But what does this look like once I start adopting pipelines? Now I'll want to use passed constraints, so I need to define a resource that I can reference with get steps. My repo is called booklit, so I'll just call it booklit too, and create ci/resources/booklit.yml:

type: git
source:
  uri: https://github.com/vito/booklit
  branch: master

Now I have a project named booklit and a resource named booklit. This is where the weirdness begins, but it's not just a simple naming mistake - we'll get back to this point soon.

So, next I add my pipeline, ci/pipelines/booklit.yml:

jobs:
- name: test
  plan:
  - get: booklit
    trigger: true
  - task: test

- name: ship
  plan:
  - get: booklit
    passed: [test]
  # ...

And now we have a subtle problem. Both of these builds have a get: booklit, and that's going to override the project-provided artifact. Structurally, this is fine, since they're both the same repo, but there's one gotcha: these jobs will be using the task config and/or scripts provided by the get step, not from the project config. Now it's possible for the job's config to fall out of sync with the tasks that it's running, because the passed constraint will at times provide an older version to the ship job.

This can cause errors - for example, if a job has been re-configured to have a different set of inputs than what the older task expects, or if a new task config is being used for an outdated task script. (Depending on how we implement project tasks. Maybe the config comes from the artifact at runtime, too.)

Even worse - you could potentially make a mistake and have your project tasks always running against the code from the project resource, and not what's actually under test in the pipeline.

So, what's the solution here? Really, it comes down to this: your product code and your CI config are two different things. This becomes clear right from when you had to write an explicit resource for it in order to use passed constraints. Applying passed constraints to the project itself doesn't really make much sense - the job config had to come from somewhere in the first place to learn about the passed constraints. It's a bit of a chicken-egg problem.

Instead, these should be treated as two separate inputs. Your product code is an input alongside your CI code. This also lets you split the CI code out into a separate repo if you want, and use it for every branch of your product, rather than having a copy on each branch and risk having them fall out of sync.

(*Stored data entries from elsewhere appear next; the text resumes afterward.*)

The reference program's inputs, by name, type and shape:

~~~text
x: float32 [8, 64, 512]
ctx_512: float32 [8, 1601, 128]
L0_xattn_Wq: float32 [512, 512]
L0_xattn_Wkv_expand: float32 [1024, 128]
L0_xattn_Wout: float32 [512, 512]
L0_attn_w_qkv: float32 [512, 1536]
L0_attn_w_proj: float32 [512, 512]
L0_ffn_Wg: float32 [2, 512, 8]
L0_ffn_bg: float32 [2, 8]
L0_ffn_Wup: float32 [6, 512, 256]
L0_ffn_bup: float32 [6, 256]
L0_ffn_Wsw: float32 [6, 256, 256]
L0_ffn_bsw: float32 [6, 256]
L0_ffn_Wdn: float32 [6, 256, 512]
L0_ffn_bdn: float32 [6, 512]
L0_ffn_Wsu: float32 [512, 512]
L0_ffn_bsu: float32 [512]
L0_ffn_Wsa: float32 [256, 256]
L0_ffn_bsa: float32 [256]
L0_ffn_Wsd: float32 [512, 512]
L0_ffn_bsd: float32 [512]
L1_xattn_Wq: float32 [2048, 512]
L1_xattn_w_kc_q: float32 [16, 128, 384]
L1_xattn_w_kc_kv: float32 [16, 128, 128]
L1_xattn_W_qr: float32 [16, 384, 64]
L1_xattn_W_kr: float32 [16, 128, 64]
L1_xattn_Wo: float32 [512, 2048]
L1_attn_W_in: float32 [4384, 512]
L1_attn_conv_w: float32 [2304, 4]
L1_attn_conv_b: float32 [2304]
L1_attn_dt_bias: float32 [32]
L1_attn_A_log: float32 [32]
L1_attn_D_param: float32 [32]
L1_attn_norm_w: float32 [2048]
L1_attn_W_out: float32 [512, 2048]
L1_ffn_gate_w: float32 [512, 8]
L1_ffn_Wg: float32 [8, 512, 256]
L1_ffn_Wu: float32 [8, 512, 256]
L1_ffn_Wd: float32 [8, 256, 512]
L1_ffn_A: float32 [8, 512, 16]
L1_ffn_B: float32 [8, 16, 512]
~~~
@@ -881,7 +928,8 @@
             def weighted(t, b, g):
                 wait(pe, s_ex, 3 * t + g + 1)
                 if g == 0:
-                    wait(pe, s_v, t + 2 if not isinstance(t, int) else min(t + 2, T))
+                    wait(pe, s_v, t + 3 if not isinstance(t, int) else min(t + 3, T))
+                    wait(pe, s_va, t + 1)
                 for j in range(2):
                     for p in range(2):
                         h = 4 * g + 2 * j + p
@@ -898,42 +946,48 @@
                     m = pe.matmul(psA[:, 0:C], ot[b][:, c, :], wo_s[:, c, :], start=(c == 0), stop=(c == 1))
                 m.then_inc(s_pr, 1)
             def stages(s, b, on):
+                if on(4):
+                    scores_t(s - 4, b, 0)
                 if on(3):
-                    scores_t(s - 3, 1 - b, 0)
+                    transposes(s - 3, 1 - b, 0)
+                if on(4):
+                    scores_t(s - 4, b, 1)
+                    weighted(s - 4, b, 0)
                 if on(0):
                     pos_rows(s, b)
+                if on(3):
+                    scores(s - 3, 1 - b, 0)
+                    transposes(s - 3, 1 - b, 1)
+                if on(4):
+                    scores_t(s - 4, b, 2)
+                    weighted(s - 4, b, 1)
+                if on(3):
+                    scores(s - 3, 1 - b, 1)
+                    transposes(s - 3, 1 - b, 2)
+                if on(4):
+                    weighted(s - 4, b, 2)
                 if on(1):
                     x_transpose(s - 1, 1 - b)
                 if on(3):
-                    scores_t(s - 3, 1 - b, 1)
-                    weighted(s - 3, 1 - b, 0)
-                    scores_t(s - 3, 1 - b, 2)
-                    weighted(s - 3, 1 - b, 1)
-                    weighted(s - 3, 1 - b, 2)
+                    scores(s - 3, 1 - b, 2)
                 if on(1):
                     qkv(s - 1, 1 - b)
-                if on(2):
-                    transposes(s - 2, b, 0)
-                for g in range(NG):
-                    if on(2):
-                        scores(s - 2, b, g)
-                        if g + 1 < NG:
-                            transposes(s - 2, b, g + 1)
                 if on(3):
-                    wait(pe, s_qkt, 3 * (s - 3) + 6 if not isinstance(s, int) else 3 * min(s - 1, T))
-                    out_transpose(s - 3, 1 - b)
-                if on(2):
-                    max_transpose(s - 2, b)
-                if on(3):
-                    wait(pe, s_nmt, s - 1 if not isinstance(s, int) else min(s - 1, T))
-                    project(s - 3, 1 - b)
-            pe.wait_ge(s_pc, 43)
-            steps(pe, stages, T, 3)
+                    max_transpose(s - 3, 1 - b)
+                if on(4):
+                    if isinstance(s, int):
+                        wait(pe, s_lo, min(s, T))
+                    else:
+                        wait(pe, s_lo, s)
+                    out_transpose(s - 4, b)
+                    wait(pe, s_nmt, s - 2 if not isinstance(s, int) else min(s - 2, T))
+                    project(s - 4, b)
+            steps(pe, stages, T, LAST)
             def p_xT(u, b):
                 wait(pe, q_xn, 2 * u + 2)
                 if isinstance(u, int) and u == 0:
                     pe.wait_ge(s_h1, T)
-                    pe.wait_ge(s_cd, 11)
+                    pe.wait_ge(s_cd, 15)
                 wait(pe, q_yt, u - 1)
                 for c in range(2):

TODO: finish this thought - wrap it up by suggesting that

Open Questions

Can Projects replace Teams?

The Teams concept has evolved over time and never really had a strong identity. This is evidenced by its constant abuse as a tool for namespacing, rather than its intended function as a way for multiple independent teams to use a Concourse installation without knowing about each other. This weak identity and inconsistent usage makes it a difficult feature to design for - the awkwardness of using fly with multiple teams is evidence of that.

Meanwhile, there has been a repeated call for full configuration automation - configuring teams, pipelines within those teams, and so on. The Projects concept gets us closer to this, but does not provide a way to automate team configuration.

"Teams" and "Projects" are both mechanisms for namespacing pipelines and other information. In the interest of Concourse being built from a small set of non-overlapping concepts, can these two be unified?

To do so, you could either add a permissions model to Projects or add the whole Projects functionality to Teams... which is to say that Teams on its own doesn't have much meat on its bones. Between the two names, I personally prefer "Projects" as the term "Teams" sort of implies Concourse is designed around large organizations, when in reality we want it to feel just as intuitive for small side-projects. (In fact, Concourse's old slogan was "CI that scales with your project!")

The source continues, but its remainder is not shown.